Employability is an important outcome for all students, but international students’ support needs are different
To better understand international students’ career support needs and to explore whether they differ from those of home students, we recently surveyed 600 pathway, undergraduate and postgraduate students to ask them about their employment aspirations and their use of university careers services. Our research found that, when compared to home (UK) students, international students are more likely to have clear career plans.
They are also more likely to know about, and have used, their university careers services. However, we uncovered that they are less satisfied with their experience of those services and feel less confident or prepared for the world of work.
A need for tailored Careers Services
In a 2020 report by UK Universities International (UUKi) et al. careers and employability professionals from 43 universities overwhelming reported high demand for their services from international students that most feel unable to meet.
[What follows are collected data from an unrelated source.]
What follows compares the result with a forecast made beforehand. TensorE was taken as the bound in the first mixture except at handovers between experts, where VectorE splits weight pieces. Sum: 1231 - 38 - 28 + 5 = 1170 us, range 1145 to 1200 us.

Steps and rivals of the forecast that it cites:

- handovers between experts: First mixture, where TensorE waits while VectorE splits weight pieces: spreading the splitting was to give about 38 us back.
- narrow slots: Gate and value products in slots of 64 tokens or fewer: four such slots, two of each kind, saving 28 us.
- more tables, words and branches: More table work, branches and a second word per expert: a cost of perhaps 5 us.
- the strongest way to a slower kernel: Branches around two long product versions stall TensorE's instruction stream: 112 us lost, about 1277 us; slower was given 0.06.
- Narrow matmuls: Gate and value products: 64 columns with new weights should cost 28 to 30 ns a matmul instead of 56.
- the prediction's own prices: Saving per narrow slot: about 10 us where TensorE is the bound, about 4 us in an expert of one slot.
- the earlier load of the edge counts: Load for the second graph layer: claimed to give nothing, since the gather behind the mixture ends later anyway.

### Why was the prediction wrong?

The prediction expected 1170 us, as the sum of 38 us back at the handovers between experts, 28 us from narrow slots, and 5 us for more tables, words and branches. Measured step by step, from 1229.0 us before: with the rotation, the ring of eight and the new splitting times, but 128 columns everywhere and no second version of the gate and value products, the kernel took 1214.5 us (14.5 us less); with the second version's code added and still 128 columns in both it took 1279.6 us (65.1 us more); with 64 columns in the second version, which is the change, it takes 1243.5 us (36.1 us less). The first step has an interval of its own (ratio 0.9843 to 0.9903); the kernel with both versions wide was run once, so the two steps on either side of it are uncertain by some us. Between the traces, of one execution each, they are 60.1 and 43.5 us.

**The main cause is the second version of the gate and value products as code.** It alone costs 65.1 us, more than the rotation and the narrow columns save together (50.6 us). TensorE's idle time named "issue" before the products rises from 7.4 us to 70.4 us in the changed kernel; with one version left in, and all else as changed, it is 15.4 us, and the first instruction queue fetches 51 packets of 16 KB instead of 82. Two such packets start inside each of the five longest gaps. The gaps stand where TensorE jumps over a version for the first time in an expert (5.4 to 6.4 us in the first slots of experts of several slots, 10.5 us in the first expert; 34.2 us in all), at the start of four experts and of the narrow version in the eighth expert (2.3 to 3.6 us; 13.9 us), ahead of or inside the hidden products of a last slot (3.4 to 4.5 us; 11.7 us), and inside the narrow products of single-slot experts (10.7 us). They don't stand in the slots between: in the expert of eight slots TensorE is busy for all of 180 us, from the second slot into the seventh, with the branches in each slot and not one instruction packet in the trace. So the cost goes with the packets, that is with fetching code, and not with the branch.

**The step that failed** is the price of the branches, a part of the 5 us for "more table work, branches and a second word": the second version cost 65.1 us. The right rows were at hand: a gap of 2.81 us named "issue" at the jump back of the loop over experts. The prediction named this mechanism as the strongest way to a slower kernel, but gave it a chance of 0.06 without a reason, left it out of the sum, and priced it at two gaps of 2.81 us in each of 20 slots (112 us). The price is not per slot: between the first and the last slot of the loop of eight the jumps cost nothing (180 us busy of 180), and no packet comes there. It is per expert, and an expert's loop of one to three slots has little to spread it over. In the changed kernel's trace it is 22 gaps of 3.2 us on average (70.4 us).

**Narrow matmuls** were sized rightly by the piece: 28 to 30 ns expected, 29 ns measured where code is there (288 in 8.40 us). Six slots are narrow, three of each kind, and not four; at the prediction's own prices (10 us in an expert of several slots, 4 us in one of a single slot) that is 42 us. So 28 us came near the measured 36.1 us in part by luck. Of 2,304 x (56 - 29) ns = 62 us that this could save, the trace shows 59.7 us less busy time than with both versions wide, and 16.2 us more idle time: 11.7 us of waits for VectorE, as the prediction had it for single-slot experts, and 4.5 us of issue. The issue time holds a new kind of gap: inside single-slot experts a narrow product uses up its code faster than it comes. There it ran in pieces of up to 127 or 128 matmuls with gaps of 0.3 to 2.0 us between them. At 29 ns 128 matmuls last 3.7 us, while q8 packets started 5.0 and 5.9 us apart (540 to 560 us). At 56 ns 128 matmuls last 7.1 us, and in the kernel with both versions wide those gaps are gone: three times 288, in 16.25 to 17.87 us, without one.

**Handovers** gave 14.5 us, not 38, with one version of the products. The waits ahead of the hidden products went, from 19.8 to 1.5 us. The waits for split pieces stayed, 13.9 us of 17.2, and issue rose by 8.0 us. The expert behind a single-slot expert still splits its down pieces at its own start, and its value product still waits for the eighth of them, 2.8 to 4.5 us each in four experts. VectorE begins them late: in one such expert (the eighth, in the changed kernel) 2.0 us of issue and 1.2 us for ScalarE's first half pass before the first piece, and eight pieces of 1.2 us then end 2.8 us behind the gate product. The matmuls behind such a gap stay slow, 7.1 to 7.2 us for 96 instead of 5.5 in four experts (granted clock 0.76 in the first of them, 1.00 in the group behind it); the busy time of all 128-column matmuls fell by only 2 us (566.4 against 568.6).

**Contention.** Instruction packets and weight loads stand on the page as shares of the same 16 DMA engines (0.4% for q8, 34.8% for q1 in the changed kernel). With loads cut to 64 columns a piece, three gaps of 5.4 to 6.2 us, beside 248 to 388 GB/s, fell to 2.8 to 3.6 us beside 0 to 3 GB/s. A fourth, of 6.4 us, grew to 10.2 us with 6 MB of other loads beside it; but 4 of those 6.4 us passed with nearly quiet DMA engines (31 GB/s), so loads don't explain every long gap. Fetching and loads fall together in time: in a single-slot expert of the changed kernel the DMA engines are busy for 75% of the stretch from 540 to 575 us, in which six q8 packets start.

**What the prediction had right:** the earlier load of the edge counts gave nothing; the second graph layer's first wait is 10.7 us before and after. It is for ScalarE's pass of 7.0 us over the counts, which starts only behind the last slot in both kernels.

Just under half also said they don’t offer any specific services for international students – considering international students’ greater clarity of ambition, coupled with their sense of being less prepared for employment, perhaps they should be.
The insights gathered through our research further emphasises the need for tailored careers services. Naturally there are many groups of students with unique needs in this area; international students are no different. However, with the added complexities of work visas or their desire to gain a role in their home country, international students require very specific support and expert advice.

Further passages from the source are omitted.